No dia 15 deste mês de agosto, tive a satisfação de participar do III Congresso Estadual de Liberdade Religiosa da OAB-SP, que aconteceu no auditório do 2º andar do Prédio da Câmara Municipal de São Paulo, Capital. Inobstante o frio intenso e os rumores de mais protestos de populares envolvendo aquela casa de leis, fatores decisivos certamente para que não houvesse um expressivo número de participantes, o resultado ao meu ver foi positivo.

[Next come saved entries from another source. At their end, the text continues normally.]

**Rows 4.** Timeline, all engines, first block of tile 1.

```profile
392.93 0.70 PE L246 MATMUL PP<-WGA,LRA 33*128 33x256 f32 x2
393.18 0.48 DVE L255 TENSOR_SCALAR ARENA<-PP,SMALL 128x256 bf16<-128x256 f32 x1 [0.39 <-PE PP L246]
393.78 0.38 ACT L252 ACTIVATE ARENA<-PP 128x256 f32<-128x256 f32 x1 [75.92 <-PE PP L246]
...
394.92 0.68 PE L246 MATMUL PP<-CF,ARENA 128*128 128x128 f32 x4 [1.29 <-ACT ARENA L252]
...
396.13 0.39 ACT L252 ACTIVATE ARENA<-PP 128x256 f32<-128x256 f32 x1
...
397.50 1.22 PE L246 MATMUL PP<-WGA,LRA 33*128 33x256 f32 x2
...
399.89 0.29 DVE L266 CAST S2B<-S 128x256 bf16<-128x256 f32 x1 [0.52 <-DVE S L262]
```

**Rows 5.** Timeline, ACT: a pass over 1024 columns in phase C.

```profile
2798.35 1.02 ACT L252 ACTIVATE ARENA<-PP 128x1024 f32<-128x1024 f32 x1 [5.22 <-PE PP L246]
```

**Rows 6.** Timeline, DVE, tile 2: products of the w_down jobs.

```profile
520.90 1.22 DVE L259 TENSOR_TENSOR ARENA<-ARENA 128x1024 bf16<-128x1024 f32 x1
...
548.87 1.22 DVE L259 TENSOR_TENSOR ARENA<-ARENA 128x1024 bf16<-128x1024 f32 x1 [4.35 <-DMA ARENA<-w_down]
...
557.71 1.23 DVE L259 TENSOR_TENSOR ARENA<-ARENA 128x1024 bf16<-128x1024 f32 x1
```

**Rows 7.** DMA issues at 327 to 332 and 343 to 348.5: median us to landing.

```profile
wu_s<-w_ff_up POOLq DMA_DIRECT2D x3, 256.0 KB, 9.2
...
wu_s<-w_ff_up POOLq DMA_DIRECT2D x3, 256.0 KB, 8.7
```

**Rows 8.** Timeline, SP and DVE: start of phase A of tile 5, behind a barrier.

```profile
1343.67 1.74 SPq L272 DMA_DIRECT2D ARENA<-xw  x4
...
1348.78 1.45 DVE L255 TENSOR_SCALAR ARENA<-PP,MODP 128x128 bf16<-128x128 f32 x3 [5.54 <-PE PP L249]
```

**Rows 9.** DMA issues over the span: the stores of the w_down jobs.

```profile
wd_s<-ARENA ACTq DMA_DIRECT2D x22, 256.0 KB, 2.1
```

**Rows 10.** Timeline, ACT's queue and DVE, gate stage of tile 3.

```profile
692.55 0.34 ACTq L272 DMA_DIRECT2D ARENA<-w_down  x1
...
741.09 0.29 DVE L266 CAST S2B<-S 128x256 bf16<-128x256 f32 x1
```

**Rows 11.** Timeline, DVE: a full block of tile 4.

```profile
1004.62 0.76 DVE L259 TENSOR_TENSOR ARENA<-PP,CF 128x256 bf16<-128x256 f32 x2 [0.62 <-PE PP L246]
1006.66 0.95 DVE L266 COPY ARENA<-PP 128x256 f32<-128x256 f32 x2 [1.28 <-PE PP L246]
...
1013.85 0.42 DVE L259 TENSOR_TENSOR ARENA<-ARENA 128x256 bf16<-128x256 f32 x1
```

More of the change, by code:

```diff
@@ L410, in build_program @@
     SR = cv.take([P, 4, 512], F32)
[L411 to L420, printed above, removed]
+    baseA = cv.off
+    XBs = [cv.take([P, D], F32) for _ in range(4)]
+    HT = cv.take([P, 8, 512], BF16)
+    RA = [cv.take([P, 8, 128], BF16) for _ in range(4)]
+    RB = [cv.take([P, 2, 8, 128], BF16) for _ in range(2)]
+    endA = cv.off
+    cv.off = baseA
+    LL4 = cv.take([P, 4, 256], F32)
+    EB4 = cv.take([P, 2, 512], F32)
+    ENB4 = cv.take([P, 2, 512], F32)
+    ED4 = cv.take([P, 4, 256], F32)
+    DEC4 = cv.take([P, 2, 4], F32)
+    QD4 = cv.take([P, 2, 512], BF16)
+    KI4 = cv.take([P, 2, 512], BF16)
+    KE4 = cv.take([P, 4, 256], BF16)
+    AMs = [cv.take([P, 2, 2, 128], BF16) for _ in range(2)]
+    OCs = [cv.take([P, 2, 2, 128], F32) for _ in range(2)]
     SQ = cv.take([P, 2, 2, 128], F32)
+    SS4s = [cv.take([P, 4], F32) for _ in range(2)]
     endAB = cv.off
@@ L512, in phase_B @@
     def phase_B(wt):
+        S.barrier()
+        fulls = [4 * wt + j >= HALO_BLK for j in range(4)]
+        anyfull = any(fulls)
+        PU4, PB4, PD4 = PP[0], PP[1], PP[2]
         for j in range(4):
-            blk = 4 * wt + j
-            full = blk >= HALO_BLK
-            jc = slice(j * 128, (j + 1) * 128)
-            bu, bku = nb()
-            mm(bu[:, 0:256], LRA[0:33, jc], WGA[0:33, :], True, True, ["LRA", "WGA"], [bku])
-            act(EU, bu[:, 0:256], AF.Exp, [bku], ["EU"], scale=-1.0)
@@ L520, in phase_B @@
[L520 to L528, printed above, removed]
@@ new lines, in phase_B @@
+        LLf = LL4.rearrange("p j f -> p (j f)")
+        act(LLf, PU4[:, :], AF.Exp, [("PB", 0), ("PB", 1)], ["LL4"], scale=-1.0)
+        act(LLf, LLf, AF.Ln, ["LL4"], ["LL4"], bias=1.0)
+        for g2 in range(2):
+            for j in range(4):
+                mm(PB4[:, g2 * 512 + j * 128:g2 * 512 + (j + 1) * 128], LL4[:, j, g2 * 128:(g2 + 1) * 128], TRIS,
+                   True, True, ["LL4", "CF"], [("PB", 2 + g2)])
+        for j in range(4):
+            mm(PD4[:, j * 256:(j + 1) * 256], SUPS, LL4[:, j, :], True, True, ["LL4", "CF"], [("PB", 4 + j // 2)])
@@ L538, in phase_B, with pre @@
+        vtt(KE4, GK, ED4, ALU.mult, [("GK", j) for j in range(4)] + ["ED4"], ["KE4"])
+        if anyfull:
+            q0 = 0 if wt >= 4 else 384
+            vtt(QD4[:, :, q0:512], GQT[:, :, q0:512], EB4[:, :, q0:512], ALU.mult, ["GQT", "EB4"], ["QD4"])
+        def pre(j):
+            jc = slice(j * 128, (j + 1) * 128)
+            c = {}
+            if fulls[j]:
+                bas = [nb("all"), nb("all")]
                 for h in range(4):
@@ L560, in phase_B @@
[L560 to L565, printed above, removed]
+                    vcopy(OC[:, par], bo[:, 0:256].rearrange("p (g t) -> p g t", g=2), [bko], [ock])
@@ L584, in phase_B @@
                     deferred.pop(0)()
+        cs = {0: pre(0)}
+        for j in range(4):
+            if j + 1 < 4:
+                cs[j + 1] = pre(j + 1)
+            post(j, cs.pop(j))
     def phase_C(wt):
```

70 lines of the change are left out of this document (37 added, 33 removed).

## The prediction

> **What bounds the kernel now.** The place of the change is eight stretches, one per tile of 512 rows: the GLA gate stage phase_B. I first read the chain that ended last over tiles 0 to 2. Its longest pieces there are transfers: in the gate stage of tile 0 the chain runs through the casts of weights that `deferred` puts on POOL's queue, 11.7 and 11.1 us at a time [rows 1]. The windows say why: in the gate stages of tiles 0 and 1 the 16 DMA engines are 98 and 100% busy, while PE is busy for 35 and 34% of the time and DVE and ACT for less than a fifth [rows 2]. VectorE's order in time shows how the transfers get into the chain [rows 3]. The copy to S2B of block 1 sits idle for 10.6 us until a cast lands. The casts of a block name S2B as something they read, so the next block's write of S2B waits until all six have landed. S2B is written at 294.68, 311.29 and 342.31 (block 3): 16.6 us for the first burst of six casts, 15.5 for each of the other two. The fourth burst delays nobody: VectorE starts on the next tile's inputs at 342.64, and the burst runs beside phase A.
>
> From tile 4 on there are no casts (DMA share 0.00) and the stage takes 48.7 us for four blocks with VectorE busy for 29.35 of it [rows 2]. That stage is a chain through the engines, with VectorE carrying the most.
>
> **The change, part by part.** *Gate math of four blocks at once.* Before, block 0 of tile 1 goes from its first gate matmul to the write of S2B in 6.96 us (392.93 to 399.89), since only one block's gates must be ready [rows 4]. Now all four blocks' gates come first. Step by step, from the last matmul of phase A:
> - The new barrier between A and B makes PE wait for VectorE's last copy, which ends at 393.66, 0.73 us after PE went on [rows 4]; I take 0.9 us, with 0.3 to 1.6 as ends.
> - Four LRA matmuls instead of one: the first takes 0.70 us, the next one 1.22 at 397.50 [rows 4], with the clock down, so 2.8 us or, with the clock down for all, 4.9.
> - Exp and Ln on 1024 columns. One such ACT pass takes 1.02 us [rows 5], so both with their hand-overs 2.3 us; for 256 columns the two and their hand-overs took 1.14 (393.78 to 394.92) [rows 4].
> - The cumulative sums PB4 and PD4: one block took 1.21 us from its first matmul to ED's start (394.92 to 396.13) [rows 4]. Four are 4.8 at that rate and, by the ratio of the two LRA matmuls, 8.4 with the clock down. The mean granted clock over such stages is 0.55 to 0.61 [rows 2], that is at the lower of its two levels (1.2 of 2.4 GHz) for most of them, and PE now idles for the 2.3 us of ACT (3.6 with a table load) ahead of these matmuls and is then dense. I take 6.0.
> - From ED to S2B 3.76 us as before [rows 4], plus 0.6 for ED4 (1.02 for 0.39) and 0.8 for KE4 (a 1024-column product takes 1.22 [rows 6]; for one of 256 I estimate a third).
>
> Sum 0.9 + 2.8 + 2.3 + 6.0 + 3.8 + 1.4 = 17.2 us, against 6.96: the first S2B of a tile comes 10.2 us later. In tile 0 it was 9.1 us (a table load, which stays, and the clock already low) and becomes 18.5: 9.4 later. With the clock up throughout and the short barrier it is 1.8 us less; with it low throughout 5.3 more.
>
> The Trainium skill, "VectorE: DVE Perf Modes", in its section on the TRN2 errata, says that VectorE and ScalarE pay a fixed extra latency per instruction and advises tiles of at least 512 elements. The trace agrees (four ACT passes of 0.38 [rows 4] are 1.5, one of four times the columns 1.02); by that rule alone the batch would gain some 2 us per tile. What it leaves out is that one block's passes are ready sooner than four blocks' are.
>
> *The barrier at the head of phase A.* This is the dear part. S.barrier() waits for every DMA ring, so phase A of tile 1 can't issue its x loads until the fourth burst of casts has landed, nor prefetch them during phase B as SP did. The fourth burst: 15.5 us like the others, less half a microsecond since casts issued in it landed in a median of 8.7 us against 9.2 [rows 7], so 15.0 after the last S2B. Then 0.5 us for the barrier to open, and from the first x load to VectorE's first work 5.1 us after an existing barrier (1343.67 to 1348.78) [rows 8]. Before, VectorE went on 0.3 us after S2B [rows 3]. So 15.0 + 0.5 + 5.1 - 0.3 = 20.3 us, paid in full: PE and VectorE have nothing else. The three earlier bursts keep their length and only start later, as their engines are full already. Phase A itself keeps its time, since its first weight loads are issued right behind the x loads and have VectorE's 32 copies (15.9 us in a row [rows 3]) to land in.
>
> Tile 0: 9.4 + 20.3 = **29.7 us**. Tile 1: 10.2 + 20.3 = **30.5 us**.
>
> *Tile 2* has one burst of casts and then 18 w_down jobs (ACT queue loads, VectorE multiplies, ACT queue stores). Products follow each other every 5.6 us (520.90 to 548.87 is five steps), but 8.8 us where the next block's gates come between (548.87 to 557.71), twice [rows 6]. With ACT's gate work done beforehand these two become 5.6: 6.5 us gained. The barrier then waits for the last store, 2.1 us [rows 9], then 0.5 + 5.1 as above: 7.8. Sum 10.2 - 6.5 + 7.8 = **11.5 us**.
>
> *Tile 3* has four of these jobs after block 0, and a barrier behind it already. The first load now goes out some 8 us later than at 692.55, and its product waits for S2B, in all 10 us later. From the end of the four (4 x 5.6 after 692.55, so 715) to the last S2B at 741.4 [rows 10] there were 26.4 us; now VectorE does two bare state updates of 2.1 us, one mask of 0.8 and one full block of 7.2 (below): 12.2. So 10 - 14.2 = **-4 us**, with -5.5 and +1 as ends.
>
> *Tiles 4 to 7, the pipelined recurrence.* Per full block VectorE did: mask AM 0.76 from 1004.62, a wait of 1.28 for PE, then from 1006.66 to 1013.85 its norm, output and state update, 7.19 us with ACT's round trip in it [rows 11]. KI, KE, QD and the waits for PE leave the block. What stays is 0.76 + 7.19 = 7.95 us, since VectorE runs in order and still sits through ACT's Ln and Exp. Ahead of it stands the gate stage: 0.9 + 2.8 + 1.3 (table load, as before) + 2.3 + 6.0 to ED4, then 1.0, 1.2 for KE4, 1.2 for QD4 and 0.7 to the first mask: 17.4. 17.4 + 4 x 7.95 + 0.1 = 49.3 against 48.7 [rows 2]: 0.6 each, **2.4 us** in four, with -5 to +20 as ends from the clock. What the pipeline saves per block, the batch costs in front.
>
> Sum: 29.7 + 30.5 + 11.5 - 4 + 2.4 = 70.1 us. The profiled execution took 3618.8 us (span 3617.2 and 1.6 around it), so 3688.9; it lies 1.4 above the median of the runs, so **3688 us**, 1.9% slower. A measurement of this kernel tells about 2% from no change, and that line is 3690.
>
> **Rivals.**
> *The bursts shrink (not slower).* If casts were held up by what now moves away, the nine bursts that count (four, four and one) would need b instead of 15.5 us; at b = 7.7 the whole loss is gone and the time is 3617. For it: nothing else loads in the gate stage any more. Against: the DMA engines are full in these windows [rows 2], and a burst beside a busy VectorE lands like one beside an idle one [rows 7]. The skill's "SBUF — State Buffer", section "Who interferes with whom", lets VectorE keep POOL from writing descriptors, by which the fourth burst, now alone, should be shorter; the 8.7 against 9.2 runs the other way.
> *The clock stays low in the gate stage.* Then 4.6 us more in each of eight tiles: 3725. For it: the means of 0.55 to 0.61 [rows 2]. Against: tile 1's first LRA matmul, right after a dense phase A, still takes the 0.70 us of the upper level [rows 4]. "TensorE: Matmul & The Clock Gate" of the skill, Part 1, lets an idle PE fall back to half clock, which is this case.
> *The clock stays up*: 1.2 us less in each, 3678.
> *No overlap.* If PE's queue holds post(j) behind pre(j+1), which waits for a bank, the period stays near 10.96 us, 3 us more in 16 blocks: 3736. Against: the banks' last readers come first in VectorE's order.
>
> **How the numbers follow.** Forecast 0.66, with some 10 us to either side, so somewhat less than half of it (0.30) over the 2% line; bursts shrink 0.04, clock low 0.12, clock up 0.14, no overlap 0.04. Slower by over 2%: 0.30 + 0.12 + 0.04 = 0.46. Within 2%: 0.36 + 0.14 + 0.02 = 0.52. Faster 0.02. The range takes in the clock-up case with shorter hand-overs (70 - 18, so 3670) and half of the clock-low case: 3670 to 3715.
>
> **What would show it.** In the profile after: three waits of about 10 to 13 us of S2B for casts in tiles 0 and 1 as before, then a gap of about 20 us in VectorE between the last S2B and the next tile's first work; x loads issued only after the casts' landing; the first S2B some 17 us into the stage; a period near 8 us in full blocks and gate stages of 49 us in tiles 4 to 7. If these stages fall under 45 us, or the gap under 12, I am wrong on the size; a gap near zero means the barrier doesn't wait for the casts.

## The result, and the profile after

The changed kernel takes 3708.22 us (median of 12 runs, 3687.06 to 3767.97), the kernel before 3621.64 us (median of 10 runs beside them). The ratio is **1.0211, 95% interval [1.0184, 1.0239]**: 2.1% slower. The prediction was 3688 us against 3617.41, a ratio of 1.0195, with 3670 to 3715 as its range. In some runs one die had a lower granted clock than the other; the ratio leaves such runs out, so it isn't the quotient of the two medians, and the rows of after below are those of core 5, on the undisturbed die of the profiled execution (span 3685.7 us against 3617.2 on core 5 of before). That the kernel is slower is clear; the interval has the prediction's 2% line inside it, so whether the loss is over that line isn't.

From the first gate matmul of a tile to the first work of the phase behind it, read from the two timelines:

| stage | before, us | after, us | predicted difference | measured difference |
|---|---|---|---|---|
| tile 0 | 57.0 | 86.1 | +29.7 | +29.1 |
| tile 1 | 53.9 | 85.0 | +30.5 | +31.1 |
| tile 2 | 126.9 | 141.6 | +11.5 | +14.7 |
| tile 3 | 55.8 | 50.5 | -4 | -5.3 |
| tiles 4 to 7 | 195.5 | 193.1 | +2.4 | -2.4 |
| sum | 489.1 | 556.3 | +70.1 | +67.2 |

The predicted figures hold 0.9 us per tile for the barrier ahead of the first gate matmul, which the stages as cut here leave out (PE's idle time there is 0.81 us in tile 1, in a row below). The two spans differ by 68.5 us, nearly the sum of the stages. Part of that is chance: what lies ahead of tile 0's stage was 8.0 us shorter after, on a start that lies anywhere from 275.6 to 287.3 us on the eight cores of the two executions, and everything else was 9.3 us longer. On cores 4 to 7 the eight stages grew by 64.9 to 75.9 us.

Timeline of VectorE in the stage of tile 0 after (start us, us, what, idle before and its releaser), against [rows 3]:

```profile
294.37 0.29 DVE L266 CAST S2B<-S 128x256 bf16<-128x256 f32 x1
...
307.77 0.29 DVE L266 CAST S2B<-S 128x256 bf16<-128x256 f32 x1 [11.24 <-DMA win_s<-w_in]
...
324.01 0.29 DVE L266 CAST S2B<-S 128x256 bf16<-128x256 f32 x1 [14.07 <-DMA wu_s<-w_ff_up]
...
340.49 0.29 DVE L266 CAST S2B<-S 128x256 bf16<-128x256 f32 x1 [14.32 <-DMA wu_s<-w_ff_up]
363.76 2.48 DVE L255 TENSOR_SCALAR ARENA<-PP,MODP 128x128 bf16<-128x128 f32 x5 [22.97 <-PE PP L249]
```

A doutora Damaris Dias Moura Kuo, na qualidade de presidente de mesa e também de Comissão de Direito e Liberdade Religiosa da OAB-SP, não tão somente demonstrou a sua profunda consciência da importância da comissão por ela presidida como também soube estimular os presentes à reflexão sobre os vários temas tão relevantes no mundo, em nosso país, e, em particular no nosso Estado de São Paulo. E conduziu com maestria os trabalhos sem demonstrar desânimo, irritação, pessimismo e muito menos cansaço. Os experientes e bem formados expositores se esmeraram sobre vários temas previamente programados, a saber: Liberdade Religiosa no Mundo Corporativo; Tratamento Legal às Práticas de Crimes com Motivação Religiosa e A transversalidade da Liberdade Religiosa com os Ramos do Direito.
Foi destacado a importância de as corporações em geral, notadamente as empresas e seus dirigentes, saberem compreender o papel da religião na vida dos seus membros, em especial dos seus empregados, para que além da necessária harmonização de todos, possa, também, se construir um ambiente em que haja paz, harmonia e muito respeito até mesmo como fator garantidor de maior eficácia e produtividade. Chamou-se a atenção e se discorreu sobre os crimes contra a liberdade religiosa cuja gravidade pode ter repercussão internacional, chegando certos tipos penais a permitir que se pleiteie o deslocamento da competência da Justiça Estadual para a Federal. E no transcorrer das palestras houve citações de vários casos concretos envolvendo pessoas, organizações e as consequências de alguns deles na esfera judicial.
Lembro-me do relato por um brilhante expositor sobre um evangélico que se recusou a participar de premiações de certa empresa, envolvendo garotas de programa, bebidas alcoólicas, orgias... o que resultou na recusa pela mesmo e, ao mesmo tempo, na sua rejeição, discriminação e exclusão; mas que, com o tempo, fora minimizado por condenações sofridas pela empresa, por danos morais, em primeira instância, majorado o valor pela 2a. Instância e mantida pelo E. Tribunal Superior do Trabalho através de memorável e venerando acórdão.
Finalmente, entendo ser oportuno citar dois casos concretos envolvendo aspectos doutrinários. No primeiro, quando participei de um curso rápido em uma Universidade Confessional e em determinado instante eu citei, dentro do contexto, a reencarnação, e o professor coordenador, prontamente, disse que a mesma não fazia parte da Bíblia e nem era recepcionada pela Tradição Cristã, truncando em muito o desenvolvimento do diálogo, ou seja, "cortando o meu barato". No segundo, no ano de 2010, quando cursei Pós-Graduação em Educação Religiosa Escolar e Teologia Comparada, deparei-me com uma séria problematização de cunho doutrinário que me fizeram desdobrar em pesquisas e articular os seguintes questionamentos no plano da minha monografia (disponibilizada no meu blog josequaglio.simplesite.com.br) nos seguintes termos: sob o ponto de vista da Teologia Tradicional Cristã, o Espiritismo não pode ser partícipe da identidade cristã. Quais as razões? Como praticar uma educação ampla, inclusiva e não discriminadora? E as conseqüências de tais impedimentos na aprendizagem à luz da democracia participativa e inclusiva dos nossos dias?
Conclusão: para cumprir tais desideratos precisei me desdobrar para estabelecer como objetivo geral a análise das relações e me propor a fazer, e fiz, a extração das conseqüências no processo de ensino e aprendizagem entre os fundamentos caracterizadores das identidades cristãs dissonantes.